----- EXCERPTED DATA

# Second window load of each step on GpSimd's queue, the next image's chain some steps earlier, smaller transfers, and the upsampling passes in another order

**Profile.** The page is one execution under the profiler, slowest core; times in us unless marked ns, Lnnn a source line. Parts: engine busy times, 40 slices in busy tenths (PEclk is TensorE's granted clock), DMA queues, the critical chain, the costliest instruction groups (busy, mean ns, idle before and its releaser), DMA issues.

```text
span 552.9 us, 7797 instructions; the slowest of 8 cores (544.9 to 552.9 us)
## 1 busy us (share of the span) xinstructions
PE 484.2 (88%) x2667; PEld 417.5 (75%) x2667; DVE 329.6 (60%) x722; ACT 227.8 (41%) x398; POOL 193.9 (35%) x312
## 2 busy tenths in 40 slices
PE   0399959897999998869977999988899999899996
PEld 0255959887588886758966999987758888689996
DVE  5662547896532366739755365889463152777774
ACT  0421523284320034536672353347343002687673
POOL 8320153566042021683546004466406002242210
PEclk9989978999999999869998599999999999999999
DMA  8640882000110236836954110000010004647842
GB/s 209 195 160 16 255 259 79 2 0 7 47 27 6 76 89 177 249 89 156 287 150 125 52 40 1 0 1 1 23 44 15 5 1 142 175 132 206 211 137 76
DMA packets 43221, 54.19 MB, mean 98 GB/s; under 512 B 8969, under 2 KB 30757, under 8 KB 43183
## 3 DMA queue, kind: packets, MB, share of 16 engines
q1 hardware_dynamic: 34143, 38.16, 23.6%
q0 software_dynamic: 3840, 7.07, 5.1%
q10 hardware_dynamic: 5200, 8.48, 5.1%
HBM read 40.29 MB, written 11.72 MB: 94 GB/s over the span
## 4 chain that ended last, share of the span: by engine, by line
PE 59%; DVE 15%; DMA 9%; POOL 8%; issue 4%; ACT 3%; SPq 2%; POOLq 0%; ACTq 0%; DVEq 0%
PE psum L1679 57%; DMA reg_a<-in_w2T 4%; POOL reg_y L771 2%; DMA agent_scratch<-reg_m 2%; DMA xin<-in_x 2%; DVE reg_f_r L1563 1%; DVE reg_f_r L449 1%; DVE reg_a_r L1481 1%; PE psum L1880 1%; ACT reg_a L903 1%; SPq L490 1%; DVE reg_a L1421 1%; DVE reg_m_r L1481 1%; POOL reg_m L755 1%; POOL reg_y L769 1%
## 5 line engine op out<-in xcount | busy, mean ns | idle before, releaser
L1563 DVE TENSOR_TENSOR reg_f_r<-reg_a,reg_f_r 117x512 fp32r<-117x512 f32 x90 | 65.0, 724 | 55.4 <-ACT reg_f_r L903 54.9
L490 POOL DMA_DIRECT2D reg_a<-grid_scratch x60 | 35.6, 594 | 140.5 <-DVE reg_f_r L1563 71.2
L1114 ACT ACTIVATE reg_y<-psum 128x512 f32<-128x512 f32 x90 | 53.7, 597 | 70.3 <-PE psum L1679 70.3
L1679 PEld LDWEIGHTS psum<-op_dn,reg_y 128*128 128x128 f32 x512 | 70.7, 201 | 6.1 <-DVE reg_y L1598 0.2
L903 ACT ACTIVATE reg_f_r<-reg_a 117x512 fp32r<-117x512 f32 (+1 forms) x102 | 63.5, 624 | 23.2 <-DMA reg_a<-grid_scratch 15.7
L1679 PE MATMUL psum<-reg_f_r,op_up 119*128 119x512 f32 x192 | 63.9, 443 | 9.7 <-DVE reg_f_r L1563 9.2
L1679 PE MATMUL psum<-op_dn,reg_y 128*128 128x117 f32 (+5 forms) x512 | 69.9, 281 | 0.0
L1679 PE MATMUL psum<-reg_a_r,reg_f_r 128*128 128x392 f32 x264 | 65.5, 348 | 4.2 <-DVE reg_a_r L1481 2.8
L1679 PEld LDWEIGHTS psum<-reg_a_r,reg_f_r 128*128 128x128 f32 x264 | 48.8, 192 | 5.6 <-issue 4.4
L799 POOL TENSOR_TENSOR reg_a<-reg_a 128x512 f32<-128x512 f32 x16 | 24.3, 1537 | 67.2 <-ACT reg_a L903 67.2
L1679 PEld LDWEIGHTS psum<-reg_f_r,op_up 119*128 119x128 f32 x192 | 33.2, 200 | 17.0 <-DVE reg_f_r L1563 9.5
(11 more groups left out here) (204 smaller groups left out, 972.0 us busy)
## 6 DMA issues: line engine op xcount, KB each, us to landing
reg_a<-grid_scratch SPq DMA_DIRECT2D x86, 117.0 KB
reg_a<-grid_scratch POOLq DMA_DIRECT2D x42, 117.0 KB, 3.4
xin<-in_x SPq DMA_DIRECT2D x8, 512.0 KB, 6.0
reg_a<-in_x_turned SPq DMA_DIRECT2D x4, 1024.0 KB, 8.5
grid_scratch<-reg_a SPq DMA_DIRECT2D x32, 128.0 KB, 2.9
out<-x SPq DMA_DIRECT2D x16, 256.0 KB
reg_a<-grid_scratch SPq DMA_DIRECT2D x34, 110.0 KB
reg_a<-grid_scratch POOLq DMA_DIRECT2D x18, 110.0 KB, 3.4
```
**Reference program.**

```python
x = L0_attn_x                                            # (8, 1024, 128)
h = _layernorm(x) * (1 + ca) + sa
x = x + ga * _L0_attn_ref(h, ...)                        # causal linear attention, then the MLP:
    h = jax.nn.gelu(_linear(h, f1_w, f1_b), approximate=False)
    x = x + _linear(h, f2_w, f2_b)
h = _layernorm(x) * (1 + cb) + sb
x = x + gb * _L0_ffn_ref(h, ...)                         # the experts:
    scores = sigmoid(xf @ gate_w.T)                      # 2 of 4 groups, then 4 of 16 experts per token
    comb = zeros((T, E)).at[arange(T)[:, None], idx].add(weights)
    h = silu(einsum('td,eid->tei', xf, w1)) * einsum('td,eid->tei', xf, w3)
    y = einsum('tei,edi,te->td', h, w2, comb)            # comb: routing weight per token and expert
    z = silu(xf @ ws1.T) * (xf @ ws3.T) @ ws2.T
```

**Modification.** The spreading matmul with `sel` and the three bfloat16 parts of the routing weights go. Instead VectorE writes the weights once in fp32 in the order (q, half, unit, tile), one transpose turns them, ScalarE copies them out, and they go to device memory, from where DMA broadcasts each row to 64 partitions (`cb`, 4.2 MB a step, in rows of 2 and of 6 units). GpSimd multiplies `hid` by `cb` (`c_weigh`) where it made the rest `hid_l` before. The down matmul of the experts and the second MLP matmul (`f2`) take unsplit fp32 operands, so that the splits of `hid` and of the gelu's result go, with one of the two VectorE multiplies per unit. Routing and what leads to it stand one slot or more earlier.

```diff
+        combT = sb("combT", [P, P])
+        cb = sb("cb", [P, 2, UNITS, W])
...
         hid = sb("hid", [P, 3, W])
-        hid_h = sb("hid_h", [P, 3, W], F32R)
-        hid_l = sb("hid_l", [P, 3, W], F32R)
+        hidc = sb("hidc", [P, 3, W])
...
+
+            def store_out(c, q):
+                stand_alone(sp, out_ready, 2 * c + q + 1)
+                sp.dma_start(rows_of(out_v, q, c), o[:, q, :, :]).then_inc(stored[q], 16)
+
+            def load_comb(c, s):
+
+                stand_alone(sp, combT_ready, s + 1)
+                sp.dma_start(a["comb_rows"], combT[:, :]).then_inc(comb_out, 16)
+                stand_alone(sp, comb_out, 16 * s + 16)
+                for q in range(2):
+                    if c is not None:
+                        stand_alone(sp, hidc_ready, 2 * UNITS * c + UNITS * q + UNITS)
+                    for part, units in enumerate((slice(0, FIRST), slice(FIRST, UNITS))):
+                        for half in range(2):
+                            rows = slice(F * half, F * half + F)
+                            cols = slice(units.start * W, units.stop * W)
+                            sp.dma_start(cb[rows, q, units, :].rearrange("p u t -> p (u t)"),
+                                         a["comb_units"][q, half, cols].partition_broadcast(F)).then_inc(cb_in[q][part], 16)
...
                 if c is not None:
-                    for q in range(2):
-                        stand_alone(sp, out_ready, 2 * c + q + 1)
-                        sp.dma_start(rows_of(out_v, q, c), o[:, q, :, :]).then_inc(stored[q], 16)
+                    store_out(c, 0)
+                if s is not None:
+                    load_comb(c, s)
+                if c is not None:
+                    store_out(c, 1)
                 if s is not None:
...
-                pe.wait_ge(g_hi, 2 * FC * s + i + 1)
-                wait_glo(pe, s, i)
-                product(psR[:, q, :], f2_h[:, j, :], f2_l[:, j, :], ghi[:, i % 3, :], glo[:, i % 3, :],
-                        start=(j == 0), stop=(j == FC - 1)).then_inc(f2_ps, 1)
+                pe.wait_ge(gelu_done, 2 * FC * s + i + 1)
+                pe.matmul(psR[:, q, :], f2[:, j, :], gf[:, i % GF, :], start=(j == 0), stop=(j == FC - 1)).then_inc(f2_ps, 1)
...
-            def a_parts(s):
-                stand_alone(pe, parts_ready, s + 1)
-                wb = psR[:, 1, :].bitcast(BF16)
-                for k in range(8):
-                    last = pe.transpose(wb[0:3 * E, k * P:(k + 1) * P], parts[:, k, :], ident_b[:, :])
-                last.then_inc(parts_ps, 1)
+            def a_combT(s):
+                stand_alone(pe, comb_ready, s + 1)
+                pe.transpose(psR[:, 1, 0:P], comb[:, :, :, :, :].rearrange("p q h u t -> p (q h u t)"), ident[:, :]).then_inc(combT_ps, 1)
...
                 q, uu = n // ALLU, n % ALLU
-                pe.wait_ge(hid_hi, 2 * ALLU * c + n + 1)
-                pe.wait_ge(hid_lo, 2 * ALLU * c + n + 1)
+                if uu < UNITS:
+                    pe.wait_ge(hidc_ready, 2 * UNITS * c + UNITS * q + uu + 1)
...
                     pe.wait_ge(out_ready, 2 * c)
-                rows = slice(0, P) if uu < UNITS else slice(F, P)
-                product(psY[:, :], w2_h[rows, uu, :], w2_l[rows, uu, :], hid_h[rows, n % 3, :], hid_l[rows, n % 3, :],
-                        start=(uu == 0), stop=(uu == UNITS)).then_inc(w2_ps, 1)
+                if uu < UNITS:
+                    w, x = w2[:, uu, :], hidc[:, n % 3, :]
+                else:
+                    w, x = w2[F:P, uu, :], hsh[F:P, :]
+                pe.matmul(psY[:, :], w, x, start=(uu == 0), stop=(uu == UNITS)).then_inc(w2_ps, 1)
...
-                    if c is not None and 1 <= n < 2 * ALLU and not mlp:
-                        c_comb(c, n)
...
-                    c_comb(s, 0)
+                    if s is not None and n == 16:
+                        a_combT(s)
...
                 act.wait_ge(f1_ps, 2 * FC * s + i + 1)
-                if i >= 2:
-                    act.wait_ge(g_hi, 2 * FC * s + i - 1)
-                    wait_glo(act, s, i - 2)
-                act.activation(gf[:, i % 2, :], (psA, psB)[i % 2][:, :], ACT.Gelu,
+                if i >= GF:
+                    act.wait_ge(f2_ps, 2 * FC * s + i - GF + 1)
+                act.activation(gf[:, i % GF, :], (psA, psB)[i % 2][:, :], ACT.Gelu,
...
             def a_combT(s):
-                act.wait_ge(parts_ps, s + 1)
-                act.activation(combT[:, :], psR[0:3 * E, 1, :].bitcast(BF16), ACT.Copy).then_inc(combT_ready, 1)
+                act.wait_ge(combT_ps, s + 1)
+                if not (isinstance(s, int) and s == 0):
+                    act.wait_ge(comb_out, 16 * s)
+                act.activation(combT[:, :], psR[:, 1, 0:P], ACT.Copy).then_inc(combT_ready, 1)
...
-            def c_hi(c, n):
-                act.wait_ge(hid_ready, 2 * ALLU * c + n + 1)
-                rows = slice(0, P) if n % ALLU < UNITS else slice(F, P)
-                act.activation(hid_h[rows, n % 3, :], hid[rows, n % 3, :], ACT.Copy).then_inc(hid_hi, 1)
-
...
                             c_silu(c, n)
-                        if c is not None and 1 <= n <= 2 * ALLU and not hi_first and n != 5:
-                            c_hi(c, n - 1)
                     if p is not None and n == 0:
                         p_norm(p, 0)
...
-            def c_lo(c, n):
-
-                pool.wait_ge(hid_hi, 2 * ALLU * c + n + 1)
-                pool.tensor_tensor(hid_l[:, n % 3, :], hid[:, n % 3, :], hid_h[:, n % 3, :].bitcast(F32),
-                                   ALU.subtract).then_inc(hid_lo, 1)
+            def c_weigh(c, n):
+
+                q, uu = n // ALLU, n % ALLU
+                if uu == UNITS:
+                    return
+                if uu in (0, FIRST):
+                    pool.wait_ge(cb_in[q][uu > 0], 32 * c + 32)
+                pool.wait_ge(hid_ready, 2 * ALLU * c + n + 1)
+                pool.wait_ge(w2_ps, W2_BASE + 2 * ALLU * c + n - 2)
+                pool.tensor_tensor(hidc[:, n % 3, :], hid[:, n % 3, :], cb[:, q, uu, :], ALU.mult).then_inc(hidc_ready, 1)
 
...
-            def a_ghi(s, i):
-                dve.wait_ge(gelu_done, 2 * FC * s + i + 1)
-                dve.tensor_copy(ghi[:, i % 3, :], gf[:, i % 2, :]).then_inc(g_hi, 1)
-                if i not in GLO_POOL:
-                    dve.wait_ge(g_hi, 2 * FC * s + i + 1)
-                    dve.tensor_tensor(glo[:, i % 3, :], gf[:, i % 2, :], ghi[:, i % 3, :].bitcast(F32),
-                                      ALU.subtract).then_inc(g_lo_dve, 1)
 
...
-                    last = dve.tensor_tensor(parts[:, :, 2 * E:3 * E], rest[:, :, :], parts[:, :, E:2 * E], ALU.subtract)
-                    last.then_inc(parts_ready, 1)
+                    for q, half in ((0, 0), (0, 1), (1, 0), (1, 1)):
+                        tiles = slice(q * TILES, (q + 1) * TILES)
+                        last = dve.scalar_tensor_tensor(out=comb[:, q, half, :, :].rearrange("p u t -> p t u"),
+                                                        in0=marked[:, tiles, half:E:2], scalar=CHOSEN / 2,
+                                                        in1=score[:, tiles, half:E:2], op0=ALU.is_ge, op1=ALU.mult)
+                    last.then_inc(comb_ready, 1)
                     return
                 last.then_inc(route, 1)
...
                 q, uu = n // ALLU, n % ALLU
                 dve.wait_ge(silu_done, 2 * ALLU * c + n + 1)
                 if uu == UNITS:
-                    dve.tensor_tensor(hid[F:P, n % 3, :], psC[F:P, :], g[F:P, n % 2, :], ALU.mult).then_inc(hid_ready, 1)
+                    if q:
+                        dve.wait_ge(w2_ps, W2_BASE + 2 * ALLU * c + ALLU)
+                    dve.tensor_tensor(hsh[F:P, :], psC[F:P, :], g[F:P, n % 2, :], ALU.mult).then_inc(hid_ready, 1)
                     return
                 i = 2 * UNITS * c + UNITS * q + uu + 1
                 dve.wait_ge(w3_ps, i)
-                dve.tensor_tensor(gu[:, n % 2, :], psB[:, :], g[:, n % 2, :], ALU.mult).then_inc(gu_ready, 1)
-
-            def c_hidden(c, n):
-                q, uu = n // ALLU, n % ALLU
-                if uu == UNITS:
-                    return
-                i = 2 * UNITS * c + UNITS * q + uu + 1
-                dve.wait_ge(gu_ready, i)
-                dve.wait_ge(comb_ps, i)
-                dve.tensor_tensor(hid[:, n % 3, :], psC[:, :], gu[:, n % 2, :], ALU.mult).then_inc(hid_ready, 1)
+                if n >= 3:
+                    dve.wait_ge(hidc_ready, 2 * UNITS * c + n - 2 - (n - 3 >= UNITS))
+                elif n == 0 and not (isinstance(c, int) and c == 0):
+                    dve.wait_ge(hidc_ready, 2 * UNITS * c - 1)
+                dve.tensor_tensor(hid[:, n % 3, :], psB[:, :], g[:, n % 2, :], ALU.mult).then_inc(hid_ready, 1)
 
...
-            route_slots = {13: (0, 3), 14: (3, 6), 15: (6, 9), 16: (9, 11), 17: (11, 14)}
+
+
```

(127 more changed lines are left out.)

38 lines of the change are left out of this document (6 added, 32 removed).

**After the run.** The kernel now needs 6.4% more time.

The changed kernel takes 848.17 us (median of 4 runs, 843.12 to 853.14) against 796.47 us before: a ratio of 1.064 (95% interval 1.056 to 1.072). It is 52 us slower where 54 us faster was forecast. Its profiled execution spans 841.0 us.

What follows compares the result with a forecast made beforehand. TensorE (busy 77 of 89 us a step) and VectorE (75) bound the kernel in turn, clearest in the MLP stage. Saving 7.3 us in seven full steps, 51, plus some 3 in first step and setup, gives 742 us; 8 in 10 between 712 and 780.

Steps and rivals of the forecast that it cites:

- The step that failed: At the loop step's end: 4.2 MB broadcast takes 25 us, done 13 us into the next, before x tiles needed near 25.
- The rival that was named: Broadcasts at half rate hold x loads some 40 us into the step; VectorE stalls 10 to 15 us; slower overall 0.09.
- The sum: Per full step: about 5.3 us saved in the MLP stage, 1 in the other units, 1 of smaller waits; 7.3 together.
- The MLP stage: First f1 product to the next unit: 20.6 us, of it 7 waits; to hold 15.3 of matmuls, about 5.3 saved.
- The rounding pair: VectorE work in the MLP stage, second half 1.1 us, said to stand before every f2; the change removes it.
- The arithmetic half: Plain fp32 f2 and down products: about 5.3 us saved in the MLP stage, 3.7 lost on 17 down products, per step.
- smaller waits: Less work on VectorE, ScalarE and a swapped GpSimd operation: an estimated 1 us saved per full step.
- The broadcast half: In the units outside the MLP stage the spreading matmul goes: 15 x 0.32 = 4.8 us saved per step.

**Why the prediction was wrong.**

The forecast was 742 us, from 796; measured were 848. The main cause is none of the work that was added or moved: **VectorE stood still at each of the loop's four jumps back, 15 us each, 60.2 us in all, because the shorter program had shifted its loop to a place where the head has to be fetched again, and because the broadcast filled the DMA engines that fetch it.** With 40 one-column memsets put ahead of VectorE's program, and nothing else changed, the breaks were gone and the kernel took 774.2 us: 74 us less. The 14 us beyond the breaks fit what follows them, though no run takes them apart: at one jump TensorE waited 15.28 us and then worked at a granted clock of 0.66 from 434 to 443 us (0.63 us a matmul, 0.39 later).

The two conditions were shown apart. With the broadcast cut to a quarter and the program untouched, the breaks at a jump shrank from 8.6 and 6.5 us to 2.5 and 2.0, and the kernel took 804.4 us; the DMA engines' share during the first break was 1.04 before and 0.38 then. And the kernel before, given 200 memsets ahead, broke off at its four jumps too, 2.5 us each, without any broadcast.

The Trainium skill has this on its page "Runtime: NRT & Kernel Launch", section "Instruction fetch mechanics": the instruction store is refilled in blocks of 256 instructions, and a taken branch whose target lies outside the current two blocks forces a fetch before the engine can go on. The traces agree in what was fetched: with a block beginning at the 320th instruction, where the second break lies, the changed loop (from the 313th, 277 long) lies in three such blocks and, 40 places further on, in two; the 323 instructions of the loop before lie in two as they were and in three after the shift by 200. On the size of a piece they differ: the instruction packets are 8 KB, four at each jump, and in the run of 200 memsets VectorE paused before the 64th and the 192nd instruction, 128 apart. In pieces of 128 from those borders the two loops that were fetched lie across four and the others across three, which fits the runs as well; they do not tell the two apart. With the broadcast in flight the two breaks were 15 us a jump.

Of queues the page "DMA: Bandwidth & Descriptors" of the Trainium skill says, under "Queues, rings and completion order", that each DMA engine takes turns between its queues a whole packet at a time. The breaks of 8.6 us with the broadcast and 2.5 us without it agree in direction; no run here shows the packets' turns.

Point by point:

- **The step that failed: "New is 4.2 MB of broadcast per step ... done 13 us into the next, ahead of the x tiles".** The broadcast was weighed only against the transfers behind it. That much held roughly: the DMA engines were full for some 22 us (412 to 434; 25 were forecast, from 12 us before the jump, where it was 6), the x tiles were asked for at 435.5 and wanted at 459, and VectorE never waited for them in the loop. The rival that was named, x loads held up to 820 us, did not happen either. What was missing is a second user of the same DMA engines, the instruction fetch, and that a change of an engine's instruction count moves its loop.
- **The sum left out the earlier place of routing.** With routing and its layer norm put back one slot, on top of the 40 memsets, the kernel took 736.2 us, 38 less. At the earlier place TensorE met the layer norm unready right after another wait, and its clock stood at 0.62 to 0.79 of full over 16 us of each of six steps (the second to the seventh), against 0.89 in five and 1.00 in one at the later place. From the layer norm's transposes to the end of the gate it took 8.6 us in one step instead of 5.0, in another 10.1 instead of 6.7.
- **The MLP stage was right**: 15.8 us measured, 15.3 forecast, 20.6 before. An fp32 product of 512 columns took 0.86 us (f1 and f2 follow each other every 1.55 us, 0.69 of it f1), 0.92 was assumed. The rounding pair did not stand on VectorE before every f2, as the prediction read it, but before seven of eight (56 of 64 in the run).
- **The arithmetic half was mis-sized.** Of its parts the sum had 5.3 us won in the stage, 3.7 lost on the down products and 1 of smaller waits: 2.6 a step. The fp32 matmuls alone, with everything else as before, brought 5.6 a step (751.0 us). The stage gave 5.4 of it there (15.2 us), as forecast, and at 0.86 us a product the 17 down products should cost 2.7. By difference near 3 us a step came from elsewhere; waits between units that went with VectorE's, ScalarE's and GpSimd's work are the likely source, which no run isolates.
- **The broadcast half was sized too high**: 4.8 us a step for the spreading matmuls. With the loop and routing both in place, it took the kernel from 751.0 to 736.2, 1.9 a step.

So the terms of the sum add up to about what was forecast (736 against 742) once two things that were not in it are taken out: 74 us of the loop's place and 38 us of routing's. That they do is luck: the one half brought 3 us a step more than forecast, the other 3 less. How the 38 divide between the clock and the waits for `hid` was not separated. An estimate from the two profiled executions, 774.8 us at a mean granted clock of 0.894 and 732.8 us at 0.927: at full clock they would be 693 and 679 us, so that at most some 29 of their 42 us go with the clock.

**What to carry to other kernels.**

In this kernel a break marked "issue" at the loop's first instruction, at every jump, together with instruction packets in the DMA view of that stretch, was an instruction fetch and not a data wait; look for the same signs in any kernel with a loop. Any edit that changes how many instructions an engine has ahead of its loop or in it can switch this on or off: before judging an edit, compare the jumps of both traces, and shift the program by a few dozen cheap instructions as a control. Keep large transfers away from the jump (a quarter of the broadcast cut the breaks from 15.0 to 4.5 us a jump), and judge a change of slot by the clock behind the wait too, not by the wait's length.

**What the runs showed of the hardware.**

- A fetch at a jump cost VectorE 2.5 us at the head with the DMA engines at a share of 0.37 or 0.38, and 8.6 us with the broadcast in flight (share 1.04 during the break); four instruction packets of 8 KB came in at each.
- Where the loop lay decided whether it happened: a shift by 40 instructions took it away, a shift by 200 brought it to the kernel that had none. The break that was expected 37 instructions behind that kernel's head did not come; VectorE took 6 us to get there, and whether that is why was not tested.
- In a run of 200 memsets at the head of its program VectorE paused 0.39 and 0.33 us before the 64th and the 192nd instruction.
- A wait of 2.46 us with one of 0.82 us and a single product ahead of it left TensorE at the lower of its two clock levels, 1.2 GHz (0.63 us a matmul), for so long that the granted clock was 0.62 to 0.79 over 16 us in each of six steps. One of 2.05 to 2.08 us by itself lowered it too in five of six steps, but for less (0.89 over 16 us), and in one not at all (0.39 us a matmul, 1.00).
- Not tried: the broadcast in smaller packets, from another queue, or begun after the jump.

----------

▶ [ASSIGNED TASK]
What is the number of lines in the data that hold the word "rearrange"? Reply with that number and nothing else.

▶ [WRITTEN ANSWER]
3